Osler's website states: "Declaring an outbreak is part of Osler’s standard practice and other hospitals’, when two or more patients or health care workers test positive for a communicable disease and the infection is associated with the hospital." However these "standards" do not appear to have been followed when at least three staff in the kidney program tested positive on March 30 and April 3.

As of Friday morning, May 15, 119 COVID-19 patients are being treated at Civic and Etobicoke General, 21 of them in critical care. But the system, which has failed to provide detailed, updated information since the beginning of the pandemic, does not break down its data by hospital, so community members have no way of knowing what the situation at their hospital is. 

“There are problems here, you have issues,” Bani said. "You're not hearing, not even the nurses or the doctors or patients are talking about it.”

When he asked a nurse if there was a problem within the department, she acknowledged the outbreak, but said it was all under control. When Bani inquired about testing for dialysis patients, the nurse wasn't able to answer his question.

“I'm very scared because I take every precaution that was put out there.” Bani only leaves his house to get treatment at Brampton Civic. His kids do the groceries for him, leaving the bags in the garage for him to take inside later.
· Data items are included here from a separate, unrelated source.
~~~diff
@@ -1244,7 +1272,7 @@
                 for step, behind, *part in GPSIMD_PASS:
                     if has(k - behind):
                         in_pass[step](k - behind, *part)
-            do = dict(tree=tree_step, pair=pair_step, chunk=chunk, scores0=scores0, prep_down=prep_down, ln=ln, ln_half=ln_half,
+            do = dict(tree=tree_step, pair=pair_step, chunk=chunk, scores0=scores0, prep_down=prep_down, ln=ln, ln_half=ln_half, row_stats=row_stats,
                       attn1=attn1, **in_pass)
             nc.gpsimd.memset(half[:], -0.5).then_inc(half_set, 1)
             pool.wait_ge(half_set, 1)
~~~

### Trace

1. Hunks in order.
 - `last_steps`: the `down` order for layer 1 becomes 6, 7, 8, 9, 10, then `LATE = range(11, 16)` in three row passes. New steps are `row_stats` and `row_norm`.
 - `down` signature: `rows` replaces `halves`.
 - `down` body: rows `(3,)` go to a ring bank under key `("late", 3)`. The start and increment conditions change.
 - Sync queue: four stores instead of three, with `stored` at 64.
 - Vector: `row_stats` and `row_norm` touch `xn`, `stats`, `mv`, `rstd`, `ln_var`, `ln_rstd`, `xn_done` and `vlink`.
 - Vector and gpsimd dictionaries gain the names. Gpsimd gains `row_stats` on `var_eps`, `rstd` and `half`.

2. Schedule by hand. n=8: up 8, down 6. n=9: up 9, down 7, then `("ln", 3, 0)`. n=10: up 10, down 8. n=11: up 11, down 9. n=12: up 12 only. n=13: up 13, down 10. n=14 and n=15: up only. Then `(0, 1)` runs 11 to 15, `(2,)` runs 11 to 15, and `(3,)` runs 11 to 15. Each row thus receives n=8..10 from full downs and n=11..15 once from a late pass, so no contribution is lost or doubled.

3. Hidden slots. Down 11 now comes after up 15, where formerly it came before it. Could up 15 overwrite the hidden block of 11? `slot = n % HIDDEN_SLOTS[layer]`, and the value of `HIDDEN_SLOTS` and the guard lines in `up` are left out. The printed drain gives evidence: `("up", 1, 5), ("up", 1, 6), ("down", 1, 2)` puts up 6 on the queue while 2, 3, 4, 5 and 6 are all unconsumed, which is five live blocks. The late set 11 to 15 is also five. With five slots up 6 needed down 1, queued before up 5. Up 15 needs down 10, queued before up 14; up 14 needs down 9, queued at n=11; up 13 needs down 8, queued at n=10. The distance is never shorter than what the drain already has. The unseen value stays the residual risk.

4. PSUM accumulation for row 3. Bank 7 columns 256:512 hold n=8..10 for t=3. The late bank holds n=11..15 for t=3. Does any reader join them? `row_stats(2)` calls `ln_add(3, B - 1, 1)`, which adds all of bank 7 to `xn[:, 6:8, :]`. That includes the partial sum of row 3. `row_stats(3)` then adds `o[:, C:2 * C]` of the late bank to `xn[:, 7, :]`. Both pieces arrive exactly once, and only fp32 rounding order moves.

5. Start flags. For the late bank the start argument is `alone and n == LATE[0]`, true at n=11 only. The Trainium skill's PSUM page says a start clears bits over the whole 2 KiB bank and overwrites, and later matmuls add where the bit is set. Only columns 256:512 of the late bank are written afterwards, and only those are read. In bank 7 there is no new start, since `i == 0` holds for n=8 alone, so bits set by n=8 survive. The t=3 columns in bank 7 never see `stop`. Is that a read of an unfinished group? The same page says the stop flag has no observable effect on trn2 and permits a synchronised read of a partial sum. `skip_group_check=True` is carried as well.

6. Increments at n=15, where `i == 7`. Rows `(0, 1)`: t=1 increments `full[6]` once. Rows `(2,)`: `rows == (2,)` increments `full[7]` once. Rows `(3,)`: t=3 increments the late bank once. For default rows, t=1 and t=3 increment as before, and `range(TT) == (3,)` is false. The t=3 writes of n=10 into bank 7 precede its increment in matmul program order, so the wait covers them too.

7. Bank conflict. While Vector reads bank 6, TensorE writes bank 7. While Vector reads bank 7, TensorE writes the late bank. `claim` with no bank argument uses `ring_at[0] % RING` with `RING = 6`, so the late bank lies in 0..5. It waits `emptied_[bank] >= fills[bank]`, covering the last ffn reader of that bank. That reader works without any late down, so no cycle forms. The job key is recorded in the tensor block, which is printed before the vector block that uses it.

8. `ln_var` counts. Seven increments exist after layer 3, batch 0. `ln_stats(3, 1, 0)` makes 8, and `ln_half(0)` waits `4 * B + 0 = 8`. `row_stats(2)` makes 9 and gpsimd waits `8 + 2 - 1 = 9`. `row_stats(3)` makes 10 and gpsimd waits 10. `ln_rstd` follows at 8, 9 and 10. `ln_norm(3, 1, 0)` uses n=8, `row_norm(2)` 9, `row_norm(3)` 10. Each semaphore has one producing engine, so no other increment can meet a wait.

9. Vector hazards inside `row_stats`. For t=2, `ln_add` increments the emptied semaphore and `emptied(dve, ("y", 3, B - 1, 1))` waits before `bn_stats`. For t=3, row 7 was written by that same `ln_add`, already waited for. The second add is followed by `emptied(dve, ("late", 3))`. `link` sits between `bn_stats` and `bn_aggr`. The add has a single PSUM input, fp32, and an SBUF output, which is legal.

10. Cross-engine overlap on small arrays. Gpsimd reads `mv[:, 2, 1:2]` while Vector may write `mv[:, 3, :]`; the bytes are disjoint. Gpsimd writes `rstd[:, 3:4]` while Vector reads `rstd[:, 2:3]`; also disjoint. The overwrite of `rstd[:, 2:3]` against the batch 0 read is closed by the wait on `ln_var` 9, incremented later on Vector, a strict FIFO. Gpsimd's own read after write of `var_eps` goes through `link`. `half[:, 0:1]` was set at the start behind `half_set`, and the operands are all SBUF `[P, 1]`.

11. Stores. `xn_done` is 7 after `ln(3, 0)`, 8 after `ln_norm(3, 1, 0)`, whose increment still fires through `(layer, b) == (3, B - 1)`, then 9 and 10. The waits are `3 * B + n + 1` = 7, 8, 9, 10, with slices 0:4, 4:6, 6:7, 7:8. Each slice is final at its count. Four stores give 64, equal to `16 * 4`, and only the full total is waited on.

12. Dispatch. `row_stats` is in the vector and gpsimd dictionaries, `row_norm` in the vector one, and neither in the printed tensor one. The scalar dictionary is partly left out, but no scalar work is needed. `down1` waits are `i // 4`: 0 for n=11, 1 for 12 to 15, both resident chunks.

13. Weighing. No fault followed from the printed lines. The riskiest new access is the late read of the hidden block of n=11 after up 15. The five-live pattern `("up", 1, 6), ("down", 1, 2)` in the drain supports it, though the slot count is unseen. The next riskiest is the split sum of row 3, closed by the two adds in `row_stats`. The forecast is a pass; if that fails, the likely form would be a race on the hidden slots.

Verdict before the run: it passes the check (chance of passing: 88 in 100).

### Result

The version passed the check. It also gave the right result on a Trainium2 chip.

All Bani said he wants to know is if he and the other patients around him were impacted. Not knowing is scaring him more than anything else.

The lack of answers is destroying his trust in the Brampton hospital, he said. 

It remains unclear whether he, or other patients who rely on the dialysis department, will be tested at all, something that is only elevating his worry.

Osler's handling of an outbreak at Brampton Civic appears to have violated its own rules

 

Osler said its outbreak in the kidney program involved 10 staff members, with the virus first spreading during a staff meeting. It said the initial infection was not believed to have been work related and the employee who introduced the virus into the workplace likely contracted it through community contact, not at one of Osler’s hospitals. 

Osler’s renal program has 200 staff members providing approximately 450 dialysis treatments to patients every week, Harris, manager of public relations for Osler, told The Pointer previously. The staff meeting that caused the spread occurred on March 24 and 25, ending three days before the province banned gatherings larger than five people.

The first employee tested positive March 30.

This translates to nine positive tests coming from staff members between March 30 and April 10, with two of them testing positive April 3, “likely after eating lunch together in close proximity,” she said.

“All Infection Prevention and Control precautions were implemented,” Osler stated when the outbreak was declared. “Additional precautions have also been taken to further protect the health and safety of patients, staff, physicians, volunteers. Osler continues to be a safe place to work and care for patients. As we continue to see community spread of COVID-19, Osler remains prepared and committed to providing safe, quality care.”